**Dataset records**
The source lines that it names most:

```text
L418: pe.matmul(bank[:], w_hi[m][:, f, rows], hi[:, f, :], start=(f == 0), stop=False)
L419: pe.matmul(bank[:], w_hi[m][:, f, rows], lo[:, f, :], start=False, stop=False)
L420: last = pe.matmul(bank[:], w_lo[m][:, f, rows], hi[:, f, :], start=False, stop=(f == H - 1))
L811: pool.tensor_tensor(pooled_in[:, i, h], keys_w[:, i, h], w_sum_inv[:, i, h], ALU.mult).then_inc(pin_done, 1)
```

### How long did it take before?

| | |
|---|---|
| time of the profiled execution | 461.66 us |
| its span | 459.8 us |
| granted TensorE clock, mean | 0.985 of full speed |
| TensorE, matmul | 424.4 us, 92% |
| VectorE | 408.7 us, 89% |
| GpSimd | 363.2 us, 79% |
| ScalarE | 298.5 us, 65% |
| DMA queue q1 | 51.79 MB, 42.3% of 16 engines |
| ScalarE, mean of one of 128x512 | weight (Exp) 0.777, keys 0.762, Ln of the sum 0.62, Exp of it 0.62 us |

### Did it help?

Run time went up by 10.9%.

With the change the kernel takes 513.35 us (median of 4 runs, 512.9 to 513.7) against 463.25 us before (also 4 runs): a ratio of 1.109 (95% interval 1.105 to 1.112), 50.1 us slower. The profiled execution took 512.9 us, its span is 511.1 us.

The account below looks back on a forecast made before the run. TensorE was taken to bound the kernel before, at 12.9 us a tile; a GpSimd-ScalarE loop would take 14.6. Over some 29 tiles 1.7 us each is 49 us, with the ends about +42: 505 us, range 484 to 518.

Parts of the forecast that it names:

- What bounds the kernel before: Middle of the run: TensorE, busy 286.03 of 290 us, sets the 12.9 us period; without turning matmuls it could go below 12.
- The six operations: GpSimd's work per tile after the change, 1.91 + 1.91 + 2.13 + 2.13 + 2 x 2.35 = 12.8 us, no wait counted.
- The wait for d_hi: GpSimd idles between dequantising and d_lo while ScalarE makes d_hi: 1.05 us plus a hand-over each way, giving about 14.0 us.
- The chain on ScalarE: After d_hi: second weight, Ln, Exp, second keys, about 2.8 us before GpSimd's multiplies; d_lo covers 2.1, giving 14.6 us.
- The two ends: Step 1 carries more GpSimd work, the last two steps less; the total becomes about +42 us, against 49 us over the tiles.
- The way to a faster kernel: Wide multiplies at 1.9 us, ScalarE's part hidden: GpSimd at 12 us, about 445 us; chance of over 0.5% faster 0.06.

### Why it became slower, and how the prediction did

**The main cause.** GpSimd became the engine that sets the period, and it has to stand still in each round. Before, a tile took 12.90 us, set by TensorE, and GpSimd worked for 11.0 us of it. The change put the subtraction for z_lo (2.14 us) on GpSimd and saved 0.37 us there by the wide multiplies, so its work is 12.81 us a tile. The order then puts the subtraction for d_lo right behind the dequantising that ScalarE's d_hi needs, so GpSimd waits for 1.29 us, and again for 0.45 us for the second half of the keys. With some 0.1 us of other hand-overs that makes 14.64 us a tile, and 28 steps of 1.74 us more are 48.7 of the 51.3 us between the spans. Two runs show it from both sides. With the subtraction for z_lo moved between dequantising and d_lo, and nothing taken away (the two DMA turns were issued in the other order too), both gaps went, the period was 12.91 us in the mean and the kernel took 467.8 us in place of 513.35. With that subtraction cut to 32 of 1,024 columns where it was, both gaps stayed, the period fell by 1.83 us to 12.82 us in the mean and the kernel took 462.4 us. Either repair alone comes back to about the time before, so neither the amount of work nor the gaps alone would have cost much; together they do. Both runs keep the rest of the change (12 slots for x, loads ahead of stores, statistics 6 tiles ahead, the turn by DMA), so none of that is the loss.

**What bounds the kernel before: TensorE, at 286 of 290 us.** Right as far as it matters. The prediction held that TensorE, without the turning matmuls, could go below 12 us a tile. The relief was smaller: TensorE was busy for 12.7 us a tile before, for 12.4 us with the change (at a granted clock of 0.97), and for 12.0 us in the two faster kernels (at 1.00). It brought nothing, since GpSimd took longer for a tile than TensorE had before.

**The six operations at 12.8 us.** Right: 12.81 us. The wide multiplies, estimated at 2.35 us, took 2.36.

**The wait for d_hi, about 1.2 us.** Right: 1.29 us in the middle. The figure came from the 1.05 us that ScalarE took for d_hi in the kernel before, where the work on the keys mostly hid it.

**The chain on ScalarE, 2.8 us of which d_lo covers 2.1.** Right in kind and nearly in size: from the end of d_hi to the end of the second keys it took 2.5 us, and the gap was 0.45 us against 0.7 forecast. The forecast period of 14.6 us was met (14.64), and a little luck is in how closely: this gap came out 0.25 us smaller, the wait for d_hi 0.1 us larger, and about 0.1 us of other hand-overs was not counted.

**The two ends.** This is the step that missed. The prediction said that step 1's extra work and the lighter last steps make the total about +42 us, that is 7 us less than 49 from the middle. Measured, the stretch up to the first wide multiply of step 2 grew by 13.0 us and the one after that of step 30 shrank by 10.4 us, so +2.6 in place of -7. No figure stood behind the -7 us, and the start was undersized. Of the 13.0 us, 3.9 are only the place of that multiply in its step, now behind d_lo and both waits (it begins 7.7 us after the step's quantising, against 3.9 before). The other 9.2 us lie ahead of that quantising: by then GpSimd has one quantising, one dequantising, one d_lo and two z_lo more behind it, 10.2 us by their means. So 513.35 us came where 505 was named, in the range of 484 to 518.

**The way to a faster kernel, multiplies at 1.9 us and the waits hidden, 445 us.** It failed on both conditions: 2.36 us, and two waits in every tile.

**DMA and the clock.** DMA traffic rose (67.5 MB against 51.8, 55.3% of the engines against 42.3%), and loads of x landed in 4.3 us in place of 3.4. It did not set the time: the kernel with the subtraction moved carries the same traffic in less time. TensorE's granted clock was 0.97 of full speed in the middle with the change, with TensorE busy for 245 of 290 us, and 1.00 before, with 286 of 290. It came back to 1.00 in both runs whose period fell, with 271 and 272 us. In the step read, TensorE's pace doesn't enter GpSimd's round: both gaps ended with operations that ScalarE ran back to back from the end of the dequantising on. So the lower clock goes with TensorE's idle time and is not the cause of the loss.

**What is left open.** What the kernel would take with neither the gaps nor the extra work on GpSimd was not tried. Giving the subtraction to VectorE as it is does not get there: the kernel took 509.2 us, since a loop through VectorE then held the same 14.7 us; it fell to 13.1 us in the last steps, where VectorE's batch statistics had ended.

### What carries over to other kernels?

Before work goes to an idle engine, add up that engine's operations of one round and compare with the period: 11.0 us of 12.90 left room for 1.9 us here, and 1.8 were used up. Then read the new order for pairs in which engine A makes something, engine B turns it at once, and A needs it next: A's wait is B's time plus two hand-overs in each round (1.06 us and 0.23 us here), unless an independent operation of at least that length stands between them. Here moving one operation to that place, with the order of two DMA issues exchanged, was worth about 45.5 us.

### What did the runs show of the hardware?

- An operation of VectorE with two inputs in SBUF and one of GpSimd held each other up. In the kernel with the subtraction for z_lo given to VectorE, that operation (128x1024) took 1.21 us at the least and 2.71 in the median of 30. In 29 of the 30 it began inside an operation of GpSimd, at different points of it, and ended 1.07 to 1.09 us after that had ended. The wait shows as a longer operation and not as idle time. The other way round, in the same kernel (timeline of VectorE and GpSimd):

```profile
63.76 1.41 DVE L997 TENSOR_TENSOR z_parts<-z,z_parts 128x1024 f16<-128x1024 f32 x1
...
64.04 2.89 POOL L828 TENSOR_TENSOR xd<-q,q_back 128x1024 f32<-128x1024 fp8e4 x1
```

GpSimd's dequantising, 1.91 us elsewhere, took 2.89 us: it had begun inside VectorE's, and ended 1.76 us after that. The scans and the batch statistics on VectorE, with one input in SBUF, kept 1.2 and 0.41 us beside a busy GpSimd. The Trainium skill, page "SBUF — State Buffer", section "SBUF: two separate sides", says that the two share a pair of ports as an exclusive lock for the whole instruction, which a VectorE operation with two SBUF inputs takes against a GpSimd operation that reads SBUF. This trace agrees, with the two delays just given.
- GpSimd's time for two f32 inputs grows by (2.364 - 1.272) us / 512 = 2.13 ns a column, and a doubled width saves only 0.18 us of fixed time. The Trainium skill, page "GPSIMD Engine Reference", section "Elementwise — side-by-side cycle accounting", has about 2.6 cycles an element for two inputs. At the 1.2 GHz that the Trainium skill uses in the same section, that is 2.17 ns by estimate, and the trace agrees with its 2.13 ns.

**Work instructions**
Nothing but a number should be given: the count of lines in the data above with the word "slower".

**Solved problem**
2